You could sum up the middle of the book with one phrase: basically nobody knows what's in a CDO!

And that is my major complaint about this book.  It's very hard to write an interesting story about these ridiculously arcane financial instruments.  Lewis does the best job he can--and at times, he can be rather lucid:

"A couple years earlier, he'd [Burry] discovered credit default swaps.  A credit default swap was confusing mainly because it wasn't really a swap at all.  It was an insurance policy, typically on a corporate bond, with semiannual premium payments and a fixed term.  For instance, you might pay $200,000 a year to buy a ten-year credit default swap on $100 million in General Electric bonds.  The most you could lose was $2 million: $200,000 a year for ten years.  The most you could make was $100 million, if General Electric defaulted on its debt any time in the next ten years and bondholders recovered nothing.  It was a zero-sum bet: If you made $100 million, the guy who had sold you the credit default swap lost $100 million.  It was also an asymmetric bet, like laying down money on a number in roulette.  The most you could lose were the chips you put on the table; but if your number came up you made thirty, forty, even fifty times your money.  'Credit default swaps remedied the problem of open-ended risk for me,' said Burry.  'If I bought a credit default swap, my downside was defined and certain, and the upside was many multiples of it.'" (29)

However, after the instrument in question has been defined once, Lewis expects the reader to be fluent in what it means.  Of course it would be annoying and pedantic to keep reminding the reader what he was talking about, so it is a hard balance to strike.  Still, at a certain point in the middle, it almost seems as if he throws up his hands in the air and says, "No one knows what it means anyways!"

I am particularly sensitive to this problem because I had the same issue when I took a Corporate Finance course in law school.  True, I felt I learned a lot in it--but it was also my worst grade in law school (tied with two others).  I still don't really understand how "selling short" works, but I think it has something to do with options--calls and puts.

These instruments are complex, and part of the problem with Wall Street is the "doubletalk"--the hope that retail investors won't really understand what brokers are talking about, so they'll either stay away or invest blindly.  I personally don't have any money to invest.  I'd like to do it, but it seems very intimidating for this simple fact.

There are some nice moments in the middle.  For example, the chapter that details a subprime bond market convention in Las Vegas is particularly entertaining (and will probably make for the best sequence in the film).  But my criticisms stand.

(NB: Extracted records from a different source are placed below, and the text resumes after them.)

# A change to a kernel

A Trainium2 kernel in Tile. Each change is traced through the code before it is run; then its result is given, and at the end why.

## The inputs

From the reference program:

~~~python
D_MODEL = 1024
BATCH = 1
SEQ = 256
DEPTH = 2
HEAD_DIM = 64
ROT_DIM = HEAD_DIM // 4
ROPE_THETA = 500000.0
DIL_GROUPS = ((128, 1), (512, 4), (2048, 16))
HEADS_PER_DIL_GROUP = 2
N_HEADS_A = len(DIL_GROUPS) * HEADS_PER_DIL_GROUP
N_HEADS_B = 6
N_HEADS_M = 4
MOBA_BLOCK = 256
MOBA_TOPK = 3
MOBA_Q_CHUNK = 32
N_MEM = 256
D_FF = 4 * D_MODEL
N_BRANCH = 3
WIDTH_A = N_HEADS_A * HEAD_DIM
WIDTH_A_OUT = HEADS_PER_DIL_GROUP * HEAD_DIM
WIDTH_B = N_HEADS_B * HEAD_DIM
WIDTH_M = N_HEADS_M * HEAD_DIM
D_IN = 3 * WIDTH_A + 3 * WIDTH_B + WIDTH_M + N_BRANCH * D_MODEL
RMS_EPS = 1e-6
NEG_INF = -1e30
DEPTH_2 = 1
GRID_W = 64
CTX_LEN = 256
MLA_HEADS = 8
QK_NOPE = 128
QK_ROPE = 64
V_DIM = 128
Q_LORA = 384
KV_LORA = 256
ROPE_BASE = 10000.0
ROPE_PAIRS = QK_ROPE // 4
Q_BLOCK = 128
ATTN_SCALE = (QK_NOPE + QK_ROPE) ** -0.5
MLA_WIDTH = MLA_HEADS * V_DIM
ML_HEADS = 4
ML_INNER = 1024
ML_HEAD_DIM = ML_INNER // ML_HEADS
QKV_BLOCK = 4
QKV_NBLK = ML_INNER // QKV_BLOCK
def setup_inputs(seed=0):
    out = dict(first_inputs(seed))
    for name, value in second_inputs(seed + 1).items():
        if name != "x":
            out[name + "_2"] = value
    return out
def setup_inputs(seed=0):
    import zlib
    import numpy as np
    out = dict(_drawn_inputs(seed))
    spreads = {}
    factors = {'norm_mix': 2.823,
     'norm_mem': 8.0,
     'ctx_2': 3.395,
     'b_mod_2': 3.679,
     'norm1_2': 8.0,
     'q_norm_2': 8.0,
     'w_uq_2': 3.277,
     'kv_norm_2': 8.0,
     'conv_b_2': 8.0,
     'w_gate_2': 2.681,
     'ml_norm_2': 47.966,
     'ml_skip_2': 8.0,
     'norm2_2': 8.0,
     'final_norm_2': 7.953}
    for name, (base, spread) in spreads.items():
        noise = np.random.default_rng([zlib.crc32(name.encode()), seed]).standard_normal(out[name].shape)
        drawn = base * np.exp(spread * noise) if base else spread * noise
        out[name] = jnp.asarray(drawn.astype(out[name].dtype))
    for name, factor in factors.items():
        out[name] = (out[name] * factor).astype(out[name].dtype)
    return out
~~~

Would it have been possible for Lewis to write a better book?  Maybe, but I can't say for sure.  You can get kind of lost in the characters (apart from the three principal hedge funds) and the financial lingo.  But if you really want to learn about this industry, and you take the time to read very slowly, you will probably get a lot out of it.  If you want to breeze through it, I think you will find it reasonably entertaining but it will all start to seem like a blur.

That's what I did.  I read the first 50 pages very slowly, and then read pretty quickly through the rest (though it took me a long time--almost two months--mainly because my life is pretty much a huge mess right now).  So maybe that colors my interpretation of the text.  And again, the recent law school graduate depression thing certainly affected my enjoyment.  If I had disposable income, I would probably like this book a lot more.

One other thing I found hilarious: Michael Lewis is married to Tabitha Soren.  I had completely forgotten about her until I saw the "take back MTV" episode in Portlandia and find it awesome that the house where Fred and Carrie went to recruit Tabitha was the house where Lewis lived.  All I have to say is that I still want to be a rich and famous author after reading this book.